僅此一面,我和汪潤琳老師便成了忘年交。不久,他加了我的微信,說他花了幾年時間把長篇小說《周原風》修改了好幾遍,增加了二三十萬字的內容,讓人幫他在網上開通了新浪博客,最近已經陸續把部分章節上傳了上去,讓我在網上看看,在文章後面跟帖留言。他已經是古稀老人了,竟然還玩起了微信和博客,這種不甘落伍、與時俱進的精神讓我對他更多了不少敬意。

2015年冬天,汪潤林老師一日忽然打來電話,說他這幾天在西安,想找我幫點小忙。我說,你住在哪裡,我過去拜訪你吧。他說,我去找你吧,咱們一起吃個飯,然後到你那裡,你用你的電腦幫我打點材料,然後發幾個電子郵件。
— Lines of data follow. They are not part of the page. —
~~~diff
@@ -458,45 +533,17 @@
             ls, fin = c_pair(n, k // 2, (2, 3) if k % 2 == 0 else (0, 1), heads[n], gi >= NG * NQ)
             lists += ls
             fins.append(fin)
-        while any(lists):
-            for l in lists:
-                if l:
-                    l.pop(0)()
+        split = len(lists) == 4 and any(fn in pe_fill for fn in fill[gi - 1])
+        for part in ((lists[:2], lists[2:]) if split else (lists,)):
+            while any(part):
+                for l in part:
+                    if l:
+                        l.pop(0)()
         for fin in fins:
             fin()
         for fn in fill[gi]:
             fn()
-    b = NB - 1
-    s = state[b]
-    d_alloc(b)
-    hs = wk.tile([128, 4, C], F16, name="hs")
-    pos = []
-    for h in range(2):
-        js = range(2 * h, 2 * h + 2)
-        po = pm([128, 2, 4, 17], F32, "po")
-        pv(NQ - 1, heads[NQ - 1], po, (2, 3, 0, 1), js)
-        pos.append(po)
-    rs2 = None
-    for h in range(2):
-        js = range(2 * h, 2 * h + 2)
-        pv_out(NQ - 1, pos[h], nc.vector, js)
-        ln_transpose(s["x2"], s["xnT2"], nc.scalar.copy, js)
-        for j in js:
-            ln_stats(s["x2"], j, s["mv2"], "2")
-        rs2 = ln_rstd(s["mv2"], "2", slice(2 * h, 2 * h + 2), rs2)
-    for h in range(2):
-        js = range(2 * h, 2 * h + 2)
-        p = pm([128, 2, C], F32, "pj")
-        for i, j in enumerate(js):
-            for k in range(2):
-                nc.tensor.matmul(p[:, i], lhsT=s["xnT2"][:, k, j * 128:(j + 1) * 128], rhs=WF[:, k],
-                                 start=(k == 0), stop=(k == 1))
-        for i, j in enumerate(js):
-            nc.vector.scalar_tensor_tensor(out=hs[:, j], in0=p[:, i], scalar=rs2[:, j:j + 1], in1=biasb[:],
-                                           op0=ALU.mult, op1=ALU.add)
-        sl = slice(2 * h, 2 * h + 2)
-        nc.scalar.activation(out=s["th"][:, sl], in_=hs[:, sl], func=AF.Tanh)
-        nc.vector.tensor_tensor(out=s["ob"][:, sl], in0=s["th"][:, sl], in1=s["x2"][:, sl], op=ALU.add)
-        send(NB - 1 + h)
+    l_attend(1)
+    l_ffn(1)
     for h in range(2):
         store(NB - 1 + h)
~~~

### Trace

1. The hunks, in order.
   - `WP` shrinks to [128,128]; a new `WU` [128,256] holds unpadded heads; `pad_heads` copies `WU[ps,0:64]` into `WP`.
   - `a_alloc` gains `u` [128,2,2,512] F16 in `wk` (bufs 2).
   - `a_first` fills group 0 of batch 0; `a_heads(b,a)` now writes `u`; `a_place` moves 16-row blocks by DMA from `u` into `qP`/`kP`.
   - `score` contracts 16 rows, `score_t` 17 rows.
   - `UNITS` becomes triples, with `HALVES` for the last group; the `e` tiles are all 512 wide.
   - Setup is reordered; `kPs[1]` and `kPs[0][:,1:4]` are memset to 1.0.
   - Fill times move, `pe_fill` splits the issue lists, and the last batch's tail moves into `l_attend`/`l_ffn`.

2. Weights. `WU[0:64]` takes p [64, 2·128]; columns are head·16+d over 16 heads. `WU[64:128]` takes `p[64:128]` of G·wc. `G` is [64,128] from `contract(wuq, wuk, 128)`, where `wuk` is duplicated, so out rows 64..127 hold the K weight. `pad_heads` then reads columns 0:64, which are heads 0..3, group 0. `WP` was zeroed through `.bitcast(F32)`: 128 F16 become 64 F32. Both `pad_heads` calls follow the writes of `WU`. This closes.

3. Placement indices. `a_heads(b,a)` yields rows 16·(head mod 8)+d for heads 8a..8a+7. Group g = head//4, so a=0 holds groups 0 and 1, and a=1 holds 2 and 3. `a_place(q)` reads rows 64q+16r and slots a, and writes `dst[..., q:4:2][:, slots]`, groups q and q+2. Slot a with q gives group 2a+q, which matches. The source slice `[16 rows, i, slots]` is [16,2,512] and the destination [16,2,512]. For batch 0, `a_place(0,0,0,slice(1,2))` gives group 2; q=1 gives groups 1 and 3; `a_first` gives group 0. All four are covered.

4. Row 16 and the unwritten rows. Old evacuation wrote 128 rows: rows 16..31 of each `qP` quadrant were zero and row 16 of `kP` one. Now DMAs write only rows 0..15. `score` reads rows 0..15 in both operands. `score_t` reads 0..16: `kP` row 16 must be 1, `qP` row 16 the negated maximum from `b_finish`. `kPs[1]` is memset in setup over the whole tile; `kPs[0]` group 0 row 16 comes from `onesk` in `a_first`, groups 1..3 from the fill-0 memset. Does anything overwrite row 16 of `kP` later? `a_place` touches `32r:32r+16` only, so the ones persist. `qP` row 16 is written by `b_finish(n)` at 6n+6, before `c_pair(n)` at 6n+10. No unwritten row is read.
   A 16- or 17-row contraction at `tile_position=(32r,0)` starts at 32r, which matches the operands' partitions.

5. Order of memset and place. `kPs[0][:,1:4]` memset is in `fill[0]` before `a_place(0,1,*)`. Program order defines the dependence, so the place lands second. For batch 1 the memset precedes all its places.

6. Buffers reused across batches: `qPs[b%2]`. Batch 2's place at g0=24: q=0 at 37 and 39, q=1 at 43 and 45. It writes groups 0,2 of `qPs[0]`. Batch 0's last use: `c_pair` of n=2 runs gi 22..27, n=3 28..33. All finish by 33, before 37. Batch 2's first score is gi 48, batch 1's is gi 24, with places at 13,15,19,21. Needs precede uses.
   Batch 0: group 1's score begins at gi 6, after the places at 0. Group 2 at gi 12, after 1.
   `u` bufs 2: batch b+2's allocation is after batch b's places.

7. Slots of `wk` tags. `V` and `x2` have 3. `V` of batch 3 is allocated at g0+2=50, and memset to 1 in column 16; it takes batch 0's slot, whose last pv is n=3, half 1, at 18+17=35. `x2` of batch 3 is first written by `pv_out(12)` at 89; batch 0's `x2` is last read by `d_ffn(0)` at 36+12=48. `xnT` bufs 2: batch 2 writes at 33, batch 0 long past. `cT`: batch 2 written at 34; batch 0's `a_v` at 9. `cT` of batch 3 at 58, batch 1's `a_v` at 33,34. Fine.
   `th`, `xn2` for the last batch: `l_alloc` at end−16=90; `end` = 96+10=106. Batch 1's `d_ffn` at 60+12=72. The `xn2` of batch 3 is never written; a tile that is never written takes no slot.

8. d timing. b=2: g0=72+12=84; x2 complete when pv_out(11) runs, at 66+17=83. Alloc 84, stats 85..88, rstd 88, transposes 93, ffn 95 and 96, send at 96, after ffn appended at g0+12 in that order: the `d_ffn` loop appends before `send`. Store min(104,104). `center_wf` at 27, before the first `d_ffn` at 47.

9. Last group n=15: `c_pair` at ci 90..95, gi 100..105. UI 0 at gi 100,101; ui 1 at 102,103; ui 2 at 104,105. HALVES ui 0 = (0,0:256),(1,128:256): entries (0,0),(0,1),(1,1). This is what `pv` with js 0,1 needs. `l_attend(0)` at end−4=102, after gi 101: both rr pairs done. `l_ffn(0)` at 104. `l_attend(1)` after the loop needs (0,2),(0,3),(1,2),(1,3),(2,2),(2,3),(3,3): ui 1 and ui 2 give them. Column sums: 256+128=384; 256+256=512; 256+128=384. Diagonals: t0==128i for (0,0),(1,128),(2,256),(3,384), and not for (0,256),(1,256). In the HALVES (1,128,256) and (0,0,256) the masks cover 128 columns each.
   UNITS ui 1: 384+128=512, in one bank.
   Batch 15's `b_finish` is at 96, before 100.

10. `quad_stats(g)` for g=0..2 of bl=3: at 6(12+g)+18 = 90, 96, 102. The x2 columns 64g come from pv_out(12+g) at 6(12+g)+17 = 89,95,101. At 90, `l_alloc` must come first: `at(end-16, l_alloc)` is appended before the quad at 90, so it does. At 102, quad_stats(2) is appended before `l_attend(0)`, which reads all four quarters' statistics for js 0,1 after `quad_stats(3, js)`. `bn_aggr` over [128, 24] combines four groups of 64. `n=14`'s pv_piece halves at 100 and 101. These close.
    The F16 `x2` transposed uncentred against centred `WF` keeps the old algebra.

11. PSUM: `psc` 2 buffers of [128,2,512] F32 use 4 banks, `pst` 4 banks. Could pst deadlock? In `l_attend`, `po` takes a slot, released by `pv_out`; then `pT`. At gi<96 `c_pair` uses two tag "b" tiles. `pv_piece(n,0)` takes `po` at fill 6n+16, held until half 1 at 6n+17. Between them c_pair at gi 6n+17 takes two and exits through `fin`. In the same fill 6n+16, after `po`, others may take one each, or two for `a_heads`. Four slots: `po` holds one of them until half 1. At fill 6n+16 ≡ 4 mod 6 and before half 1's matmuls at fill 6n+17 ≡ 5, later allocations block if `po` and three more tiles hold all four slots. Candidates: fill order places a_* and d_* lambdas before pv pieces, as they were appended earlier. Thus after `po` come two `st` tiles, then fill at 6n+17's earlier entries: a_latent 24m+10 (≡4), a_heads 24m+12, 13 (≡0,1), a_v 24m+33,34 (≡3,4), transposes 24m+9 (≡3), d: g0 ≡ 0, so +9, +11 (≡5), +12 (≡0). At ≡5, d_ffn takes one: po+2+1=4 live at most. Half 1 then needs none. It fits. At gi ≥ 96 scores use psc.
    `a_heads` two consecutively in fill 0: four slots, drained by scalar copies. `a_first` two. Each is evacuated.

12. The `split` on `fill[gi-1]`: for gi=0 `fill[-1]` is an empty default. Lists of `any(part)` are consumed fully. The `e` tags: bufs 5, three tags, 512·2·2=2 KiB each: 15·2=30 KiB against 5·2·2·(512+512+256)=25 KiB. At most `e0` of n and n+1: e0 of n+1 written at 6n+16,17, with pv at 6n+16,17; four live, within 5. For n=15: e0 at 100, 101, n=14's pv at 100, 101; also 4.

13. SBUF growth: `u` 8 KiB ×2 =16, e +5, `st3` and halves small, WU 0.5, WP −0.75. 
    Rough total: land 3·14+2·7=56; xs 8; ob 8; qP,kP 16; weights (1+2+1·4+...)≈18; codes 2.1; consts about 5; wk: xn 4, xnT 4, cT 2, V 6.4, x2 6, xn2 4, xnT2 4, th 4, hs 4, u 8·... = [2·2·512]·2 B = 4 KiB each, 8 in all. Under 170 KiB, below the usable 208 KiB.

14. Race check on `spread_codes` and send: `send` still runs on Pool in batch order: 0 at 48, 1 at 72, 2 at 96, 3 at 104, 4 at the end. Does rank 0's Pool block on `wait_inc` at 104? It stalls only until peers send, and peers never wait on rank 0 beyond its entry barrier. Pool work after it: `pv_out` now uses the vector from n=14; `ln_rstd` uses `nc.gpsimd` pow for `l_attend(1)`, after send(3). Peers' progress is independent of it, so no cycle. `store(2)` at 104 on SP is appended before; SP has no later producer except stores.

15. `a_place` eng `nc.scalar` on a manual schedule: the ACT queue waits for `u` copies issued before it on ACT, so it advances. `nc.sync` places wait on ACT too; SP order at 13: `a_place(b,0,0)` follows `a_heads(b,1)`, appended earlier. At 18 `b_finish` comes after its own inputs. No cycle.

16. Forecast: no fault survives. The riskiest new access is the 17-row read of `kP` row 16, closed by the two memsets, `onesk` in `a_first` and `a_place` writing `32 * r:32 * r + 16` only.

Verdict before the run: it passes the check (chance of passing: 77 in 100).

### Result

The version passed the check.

當天傍晚,我請汪老師在我住的電子正街附近的一家川菜館吃了頓飯。吃飯時,他從手提袋裡掏出厚厚一沓打印好的書稿,說這是他在原先的《周原風》的基礎上修改好的小說稿,書名改叫《紅腰帶》,想在太白文藝出版社出版。吃罷飯後,我將他帶到了我的寓所。他取出一個U盤,說他的小說電子稿就在裡面,讓我幫他修改一下書籍內容梗概,製作一個表格,寫一個溝通函,然後發幾個電子郵件。他坐在我旁邊,一邊說著話,一邊看著我在電腦前操作。那晚,我們一直忙到快12點時才結束。時間太晚了,我想在附近幫他登記一個賓館,讓他住下來。他說,他已經在吉祥村附近登記好了一家賓館,這兒距離吉祥村不遠,他打個出租車一會兒就到了,讓我不用操心破費。見他如此說,我就沒再挽留。將他送到樓下之後,他讓我趕快回去休息,然後便一頭扎進衚衕深處……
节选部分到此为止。